Retype exactly, and only, the lines from the one that contains "- **Buffers and" through the final line of the entries.

## Data records
-----
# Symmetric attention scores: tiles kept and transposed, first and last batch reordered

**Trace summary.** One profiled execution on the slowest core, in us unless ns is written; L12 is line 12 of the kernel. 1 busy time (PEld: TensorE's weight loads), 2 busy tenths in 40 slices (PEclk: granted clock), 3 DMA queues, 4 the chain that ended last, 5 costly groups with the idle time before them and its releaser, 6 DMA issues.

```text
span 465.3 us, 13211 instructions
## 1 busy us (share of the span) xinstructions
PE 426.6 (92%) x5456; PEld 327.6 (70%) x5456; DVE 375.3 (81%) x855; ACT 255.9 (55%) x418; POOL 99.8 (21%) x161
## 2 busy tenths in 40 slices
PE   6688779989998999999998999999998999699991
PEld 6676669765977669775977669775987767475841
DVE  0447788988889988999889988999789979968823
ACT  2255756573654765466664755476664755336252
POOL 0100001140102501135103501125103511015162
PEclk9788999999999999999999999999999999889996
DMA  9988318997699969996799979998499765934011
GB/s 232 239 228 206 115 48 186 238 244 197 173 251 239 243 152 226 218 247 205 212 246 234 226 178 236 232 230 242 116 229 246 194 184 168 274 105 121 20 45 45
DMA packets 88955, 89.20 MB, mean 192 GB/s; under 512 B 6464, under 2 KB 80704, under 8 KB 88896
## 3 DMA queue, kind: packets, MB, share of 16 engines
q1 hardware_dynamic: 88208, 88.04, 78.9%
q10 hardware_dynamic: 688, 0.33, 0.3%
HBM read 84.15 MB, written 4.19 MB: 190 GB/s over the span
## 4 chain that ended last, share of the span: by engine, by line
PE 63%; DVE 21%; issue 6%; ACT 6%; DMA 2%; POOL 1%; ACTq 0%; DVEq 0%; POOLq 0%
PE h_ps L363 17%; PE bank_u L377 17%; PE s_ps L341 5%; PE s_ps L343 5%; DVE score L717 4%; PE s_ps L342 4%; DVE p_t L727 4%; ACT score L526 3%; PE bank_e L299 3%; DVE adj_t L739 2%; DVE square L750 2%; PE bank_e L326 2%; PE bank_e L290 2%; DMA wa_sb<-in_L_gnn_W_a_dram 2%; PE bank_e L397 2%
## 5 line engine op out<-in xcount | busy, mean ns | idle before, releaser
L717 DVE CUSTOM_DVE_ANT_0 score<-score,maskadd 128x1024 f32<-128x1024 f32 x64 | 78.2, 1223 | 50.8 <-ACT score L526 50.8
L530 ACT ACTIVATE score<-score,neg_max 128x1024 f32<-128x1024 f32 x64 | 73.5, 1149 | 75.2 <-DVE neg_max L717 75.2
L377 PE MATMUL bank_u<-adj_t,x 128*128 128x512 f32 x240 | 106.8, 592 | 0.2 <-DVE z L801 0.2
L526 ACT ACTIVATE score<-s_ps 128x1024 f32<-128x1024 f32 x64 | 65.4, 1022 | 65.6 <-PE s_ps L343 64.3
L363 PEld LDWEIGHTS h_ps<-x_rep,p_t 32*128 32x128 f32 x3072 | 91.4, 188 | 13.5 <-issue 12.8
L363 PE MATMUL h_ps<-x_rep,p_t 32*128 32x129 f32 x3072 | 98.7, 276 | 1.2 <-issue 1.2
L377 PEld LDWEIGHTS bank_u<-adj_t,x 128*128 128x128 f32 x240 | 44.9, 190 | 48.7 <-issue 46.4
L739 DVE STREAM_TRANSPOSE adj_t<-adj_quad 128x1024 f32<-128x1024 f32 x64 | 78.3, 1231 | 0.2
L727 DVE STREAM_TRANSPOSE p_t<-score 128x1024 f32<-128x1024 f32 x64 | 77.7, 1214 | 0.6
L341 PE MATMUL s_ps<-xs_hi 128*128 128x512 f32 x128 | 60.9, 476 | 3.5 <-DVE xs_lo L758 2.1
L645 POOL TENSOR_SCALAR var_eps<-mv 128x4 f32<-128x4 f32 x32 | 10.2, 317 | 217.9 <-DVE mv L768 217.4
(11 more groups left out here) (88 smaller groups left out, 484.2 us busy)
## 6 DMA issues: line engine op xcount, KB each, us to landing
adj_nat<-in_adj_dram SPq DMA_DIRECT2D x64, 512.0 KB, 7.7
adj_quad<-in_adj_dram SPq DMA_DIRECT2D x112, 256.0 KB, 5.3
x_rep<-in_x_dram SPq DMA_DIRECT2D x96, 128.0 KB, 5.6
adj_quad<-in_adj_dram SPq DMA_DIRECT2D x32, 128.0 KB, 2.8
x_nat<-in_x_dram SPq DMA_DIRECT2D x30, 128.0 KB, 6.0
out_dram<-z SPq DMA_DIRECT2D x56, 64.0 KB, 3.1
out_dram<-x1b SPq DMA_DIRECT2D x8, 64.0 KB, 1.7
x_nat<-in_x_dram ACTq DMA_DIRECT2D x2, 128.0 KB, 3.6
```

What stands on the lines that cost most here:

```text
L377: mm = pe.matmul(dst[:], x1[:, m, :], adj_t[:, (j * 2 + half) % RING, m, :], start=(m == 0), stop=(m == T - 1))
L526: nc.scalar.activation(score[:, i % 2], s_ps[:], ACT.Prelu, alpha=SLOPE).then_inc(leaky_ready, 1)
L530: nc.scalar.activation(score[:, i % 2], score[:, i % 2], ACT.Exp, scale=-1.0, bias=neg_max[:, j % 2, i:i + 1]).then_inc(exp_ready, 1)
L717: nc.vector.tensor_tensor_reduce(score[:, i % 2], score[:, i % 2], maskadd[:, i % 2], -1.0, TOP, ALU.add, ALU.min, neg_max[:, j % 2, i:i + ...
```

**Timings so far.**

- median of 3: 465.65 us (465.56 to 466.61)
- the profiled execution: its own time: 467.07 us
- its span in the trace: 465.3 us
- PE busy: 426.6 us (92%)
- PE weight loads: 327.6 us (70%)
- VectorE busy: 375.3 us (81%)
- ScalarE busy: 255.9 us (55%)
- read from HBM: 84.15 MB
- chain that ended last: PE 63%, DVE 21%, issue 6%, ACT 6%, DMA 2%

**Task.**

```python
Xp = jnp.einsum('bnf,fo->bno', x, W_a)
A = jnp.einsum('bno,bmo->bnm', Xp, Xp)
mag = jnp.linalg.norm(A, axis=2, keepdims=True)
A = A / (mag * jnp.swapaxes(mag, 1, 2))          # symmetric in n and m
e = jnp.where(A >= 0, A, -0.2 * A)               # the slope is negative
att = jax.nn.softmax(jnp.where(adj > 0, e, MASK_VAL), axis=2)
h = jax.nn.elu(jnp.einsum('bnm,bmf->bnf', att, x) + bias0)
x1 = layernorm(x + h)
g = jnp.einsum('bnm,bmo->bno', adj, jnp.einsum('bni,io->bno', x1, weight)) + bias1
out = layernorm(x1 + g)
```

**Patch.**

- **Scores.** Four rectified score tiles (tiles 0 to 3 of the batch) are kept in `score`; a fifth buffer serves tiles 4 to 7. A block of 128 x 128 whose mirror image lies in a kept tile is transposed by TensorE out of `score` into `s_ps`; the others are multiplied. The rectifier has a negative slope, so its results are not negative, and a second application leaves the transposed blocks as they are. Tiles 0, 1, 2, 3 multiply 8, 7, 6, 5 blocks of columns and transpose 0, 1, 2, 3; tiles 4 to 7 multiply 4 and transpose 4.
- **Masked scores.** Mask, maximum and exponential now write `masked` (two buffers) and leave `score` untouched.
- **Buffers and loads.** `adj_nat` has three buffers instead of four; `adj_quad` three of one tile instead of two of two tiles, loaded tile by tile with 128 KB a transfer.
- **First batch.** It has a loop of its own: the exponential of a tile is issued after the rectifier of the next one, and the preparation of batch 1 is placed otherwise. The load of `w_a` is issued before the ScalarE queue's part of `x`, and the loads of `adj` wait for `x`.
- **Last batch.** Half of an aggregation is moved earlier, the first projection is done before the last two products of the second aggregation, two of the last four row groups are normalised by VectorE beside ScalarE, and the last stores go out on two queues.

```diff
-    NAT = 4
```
-----
## RESULT OF THIS EXERCISE
- **Buffers and loads.** `adj_nat` has three buffers instead of four; `adj_quad` three of one tile instead of two of two tiles, loaded tile by tile with 128 KB a transfer.
- **First batch.** It has a loop of its own: the exponential of a tile is issued after the rectifier of the next one, and the preparation of batch 1 is placed otherwise. The load of `w_a` is issued before the ScalarE queue's part of `x`, and the loads of `adj` wait for `x`.
- **Last batch.** Half of an aggregation is moved earlier, the first projection is done before the last two products of the second aggregation, two of the last four row groups are normalised by VectorE beside ScalarE, and the last stores go out on two queues.

```diff
-    NAT = 4
```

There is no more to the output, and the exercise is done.